After my third night shift in a row, I had just woken up from my lackluster sleep. Having another two days off before starting my three-day stint at the hospital over the weekend, my most hated shifts, I wanted to hit the gym and work off some steam. Making myself some tea, I turned on the television to wake up a little before my workout.
Even though I felt exhausted when I got home from work the night before, I rarely got more than three to four hours of sleep. Last night was more of the same and I found myself listening to the lunch hour news. It started out about the dregs of humanity. Killings, burglaries, rapes. This was why I never watched the news but as it came around to mid-March I decided to wait until the weatherman came on, curious to see the weather that stood on the horizon. There was a new hiking trail that Sean at work told me about and I hoped to hit a day it would be devoid of rain and high humidity.
After the weather ended, I left it on while I completed my morning stretching routine. The entertainment news came on and my breath caught when I heard the name of JJ’s old band.
“Quite the revelation last night at the Social Sector Club. The club owner is none other than Ryder Jurdaine of the band Social Offender, but he was not the one in question. Quade Sandusky, the band’s bassist, was questioned about reports that he was fed up with the band’s recent failure in attracting a younger crowd and will venture out on his own, but with an exclusive to our news station, we know that it is false.”
Grabbing the remote I increased the volume focusing on JJ’s bandmate. Quade being the acting father of JJ’s son, I wondered what brought him to the forefront of the news. The reporter went on:
“A reputable source has just confessed that the real breakup stems from a fight between the bassist and the guitarist JJ Harries.”

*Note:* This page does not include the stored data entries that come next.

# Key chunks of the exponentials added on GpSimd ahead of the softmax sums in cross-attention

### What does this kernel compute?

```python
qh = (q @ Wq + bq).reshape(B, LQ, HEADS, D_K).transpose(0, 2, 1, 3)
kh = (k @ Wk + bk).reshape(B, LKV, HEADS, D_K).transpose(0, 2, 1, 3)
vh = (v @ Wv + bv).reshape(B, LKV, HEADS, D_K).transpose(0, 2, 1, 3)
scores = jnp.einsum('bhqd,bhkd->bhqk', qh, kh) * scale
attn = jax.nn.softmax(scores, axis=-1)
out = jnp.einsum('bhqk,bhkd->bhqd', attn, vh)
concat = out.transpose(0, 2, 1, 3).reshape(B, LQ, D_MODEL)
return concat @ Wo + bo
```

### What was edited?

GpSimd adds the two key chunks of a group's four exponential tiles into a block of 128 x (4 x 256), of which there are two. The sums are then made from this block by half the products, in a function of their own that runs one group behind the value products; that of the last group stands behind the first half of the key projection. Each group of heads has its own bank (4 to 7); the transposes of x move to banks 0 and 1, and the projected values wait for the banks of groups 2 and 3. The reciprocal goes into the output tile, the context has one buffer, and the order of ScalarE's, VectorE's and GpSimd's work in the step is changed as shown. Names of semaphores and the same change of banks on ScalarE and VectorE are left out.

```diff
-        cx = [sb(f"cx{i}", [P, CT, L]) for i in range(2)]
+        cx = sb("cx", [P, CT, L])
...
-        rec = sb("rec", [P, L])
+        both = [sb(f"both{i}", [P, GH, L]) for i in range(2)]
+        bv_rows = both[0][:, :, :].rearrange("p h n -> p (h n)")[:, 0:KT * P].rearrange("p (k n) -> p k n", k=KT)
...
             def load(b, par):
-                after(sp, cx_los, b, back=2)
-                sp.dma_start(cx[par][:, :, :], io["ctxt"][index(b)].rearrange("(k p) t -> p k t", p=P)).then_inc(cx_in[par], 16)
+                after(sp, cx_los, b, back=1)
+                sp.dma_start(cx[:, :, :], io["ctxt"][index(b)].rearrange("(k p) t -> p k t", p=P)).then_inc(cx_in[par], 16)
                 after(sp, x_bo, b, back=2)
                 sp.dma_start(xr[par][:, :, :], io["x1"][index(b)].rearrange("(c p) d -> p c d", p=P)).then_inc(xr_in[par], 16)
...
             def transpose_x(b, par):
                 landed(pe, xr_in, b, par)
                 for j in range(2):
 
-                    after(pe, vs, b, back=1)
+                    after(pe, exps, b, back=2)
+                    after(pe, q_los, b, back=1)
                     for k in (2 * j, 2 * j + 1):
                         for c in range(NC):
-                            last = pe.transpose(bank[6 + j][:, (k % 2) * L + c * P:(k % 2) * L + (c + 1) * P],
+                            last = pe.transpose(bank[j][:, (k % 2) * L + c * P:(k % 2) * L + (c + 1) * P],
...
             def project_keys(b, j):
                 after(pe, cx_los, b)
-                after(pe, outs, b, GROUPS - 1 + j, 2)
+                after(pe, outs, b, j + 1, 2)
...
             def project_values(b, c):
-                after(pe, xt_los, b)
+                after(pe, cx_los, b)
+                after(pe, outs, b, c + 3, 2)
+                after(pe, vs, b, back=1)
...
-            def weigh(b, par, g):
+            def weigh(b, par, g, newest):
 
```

It made me nervous to think JJ was in the news. A fight? Did he have a fight with Quade?
“It seems that Quade’s son Jaeger is not his own but a product of a one-night stand on the tour bus between JJ and Quade’s soon to be divorced wife Mackenzie Sandusky. The change in parental rights was found out due to an accident the boy suffered a year ago when he was hit by an automobile and was rushed to the hospital. JJ needed to be contacted as the only relative that could save the boy...”
Save him? He had one kidney and from what he told me the kidney and Jaeger recovered just fine. It seemed they were making the story worse than it was but really, it was bad enough. JJ did sleep with Quade’s wife and the product was Jaeger.
Why were they bringing it up now? JJ told me Jaeger didn’t want a relationship or want anyone to know he was his father, and now the poor boy would have all his dirty laundry aired out for him on national television.
They first showed a picture of Quade and a woman by his side that seemed very pregnant. Was that Quade’s wife? No, they went on to describe a girlfriend by the name of Sydney Green so it couldn’t be the one who JJ slept with.
Next flashed up a picture of JJ. It wasn’t a recent picture. This one was of him on stage as he leaned into his guitar. His sweaty hair obscured his face and his shirt stood open displaying his trim abdominal muscles. He had on tight jeans and the glow of the lights amplified the arms reaching up from the crowd of fans. He looked like a rock god and it made me smile.
The smile faded when I thought of all he lost with this news segment. Who could have done this? Did JJ let it slide? No, I didn’t think he would but how did it get out and what did it mean for his friends in the band? He was already estranged from them. This certainly didn’t make things better.
Sighing, I turned off the news. I had enough of all the gossip and found myself in my own personal torment knowing he was out there but thinking of all I gave up.